I have had plans to watch 'Last King' for the last two years but, like 'Blood Diamond', I have simply not had time. I am delighted that I have experienced this movie on Blu-ray and rate it highly. The characterisation of Amin alone is worth the purchase and the support from McAvoy and the direction from McDonald form a very complete package. My only complaint is that some portions of the movie seem a little contrived. For example, the inclusion of Gillian Anderson's character is wholly unnecessary and while it does serve to expose Garrigan's ladies man persona early on (and the gravity of his situation near the close of the movie), these aspects could have been achieved in a more relevant manner. I suppose that McDonald was remaining faithful to the source material but this aspect just felt like filler to this humble reviewer.
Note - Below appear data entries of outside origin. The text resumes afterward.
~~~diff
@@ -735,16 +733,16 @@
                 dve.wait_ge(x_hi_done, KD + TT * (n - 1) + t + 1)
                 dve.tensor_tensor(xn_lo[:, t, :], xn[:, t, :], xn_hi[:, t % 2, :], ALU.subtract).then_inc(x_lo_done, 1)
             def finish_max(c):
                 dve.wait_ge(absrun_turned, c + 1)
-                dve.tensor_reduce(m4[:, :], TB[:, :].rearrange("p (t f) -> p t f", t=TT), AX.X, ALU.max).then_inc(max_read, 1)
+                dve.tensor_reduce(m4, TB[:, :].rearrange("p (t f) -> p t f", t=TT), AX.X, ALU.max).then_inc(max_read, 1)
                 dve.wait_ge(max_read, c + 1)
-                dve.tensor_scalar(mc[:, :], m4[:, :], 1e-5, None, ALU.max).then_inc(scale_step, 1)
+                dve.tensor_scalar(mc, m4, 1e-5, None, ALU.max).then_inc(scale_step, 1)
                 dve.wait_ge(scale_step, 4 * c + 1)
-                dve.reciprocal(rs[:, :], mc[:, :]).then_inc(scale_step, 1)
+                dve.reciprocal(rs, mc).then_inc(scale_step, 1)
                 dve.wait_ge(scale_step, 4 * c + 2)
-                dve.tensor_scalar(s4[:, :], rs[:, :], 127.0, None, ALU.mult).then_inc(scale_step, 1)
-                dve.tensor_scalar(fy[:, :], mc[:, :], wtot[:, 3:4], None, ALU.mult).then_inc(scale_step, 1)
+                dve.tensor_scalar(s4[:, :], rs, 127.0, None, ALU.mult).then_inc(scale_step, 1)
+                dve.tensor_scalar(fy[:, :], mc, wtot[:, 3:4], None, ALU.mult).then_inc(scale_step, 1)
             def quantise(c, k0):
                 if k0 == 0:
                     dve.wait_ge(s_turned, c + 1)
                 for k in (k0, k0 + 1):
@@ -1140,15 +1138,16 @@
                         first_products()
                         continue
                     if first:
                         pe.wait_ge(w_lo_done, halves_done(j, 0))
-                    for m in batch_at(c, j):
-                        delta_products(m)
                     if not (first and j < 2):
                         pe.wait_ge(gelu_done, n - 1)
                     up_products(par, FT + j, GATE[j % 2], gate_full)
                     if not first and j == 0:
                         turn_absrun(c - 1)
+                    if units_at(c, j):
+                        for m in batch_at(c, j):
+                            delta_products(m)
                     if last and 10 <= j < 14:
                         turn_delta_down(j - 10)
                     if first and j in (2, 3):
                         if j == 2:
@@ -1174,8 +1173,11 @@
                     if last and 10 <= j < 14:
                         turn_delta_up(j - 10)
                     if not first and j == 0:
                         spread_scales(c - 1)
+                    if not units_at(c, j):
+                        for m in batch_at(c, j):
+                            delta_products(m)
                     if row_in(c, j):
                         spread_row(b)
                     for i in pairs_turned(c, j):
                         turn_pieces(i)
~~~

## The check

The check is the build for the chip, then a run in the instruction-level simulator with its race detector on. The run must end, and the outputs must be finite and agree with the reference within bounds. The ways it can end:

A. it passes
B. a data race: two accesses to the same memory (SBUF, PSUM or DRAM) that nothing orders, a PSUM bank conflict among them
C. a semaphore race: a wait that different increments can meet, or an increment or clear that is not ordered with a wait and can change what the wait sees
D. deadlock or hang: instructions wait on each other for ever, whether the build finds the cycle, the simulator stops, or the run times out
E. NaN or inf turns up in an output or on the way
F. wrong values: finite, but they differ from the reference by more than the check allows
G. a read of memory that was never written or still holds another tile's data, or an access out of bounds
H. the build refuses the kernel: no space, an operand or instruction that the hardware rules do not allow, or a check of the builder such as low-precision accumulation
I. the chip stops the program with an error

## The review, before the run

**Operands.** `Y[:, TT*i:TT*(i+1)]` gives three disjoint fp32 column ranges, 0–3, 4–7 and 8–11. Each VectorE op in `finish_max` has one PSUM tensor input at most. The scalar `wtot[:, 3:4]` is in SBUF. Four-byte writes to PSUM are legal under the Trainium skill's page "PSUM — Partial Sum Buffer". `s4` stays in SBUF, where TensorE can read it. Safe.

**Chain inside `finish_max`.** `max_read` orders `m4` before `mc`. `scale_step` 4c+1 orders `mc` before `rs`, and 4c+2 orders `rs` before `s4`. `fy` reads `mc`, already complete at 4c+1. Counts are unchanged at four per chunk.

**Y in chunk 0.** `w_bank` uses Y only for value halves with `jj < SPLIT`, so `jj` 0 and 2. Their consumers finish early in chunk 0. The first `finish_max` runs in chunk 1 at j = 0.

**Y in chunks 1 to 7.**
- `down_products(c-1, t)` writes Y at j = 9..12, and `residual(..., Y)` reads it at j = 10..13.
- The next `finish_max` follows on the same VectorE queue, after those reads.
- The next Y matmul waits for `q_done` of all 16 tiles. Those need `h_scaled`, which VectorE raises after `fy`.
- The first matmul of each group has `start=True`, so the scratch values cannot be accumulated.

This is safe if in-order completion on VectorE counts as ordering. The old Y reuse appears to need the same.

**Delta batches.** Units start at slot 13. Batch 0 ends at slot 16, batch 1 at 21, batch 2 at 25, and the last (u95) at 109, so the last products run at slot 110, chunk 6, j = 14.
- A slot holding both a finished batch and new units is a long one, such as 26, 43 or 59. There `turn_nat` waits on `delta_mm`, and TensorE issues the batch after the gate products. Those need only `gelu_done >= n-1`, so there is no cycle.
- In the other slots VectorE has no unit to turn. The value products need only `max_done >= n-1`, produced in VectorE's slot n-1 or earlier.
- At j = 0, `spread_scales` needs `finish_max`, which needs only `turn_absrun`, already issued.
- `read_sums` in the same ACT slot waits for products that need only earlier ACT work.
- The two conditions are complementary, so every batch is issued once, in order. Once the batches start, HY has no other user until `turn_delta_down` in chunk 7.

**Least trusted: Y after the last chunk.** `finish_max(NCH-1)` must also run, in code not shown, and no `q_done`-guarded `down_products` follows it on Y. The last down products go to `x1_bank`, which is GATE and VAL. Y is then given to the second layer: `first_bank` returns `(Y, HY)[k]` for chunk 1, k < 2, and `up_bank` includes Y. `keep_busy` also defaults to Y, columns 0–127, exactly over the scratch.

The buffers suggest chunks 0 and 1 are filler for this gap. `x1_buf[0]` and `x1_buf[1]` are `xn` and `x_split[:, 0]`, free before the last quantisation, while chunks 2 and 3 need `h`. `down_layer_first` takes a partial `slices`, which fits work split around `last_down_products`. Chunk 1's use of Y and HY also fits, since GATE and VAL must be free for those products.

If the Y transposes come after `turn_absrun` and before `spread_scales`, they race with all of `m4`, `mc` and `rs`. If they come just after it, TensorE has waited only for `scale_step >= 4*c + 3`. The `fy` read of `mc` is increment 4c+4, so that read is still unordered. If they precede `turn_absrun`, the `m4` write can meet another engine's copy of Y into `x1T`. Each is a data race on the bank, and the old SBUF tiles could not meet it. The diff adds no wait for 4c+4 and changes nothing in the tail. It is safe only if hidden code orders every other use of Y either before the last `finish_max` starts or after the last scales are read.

I was also slightly amused at the choice of score during the closing scene of the movie. I obviously won't describe to avoid spoilers but I felt that the “flight” theme was more suited to a movie such as 'The Dark Knight' rather than this. I also didn't quite understand the director's choice to shoot Amin from the neck down in a couple of the scenes; this just didn't make any sense to me whatsoever. That being said this is a very worthwhile movie and this reviewer is ashamed that he has not seen it sooner. Highly recommended.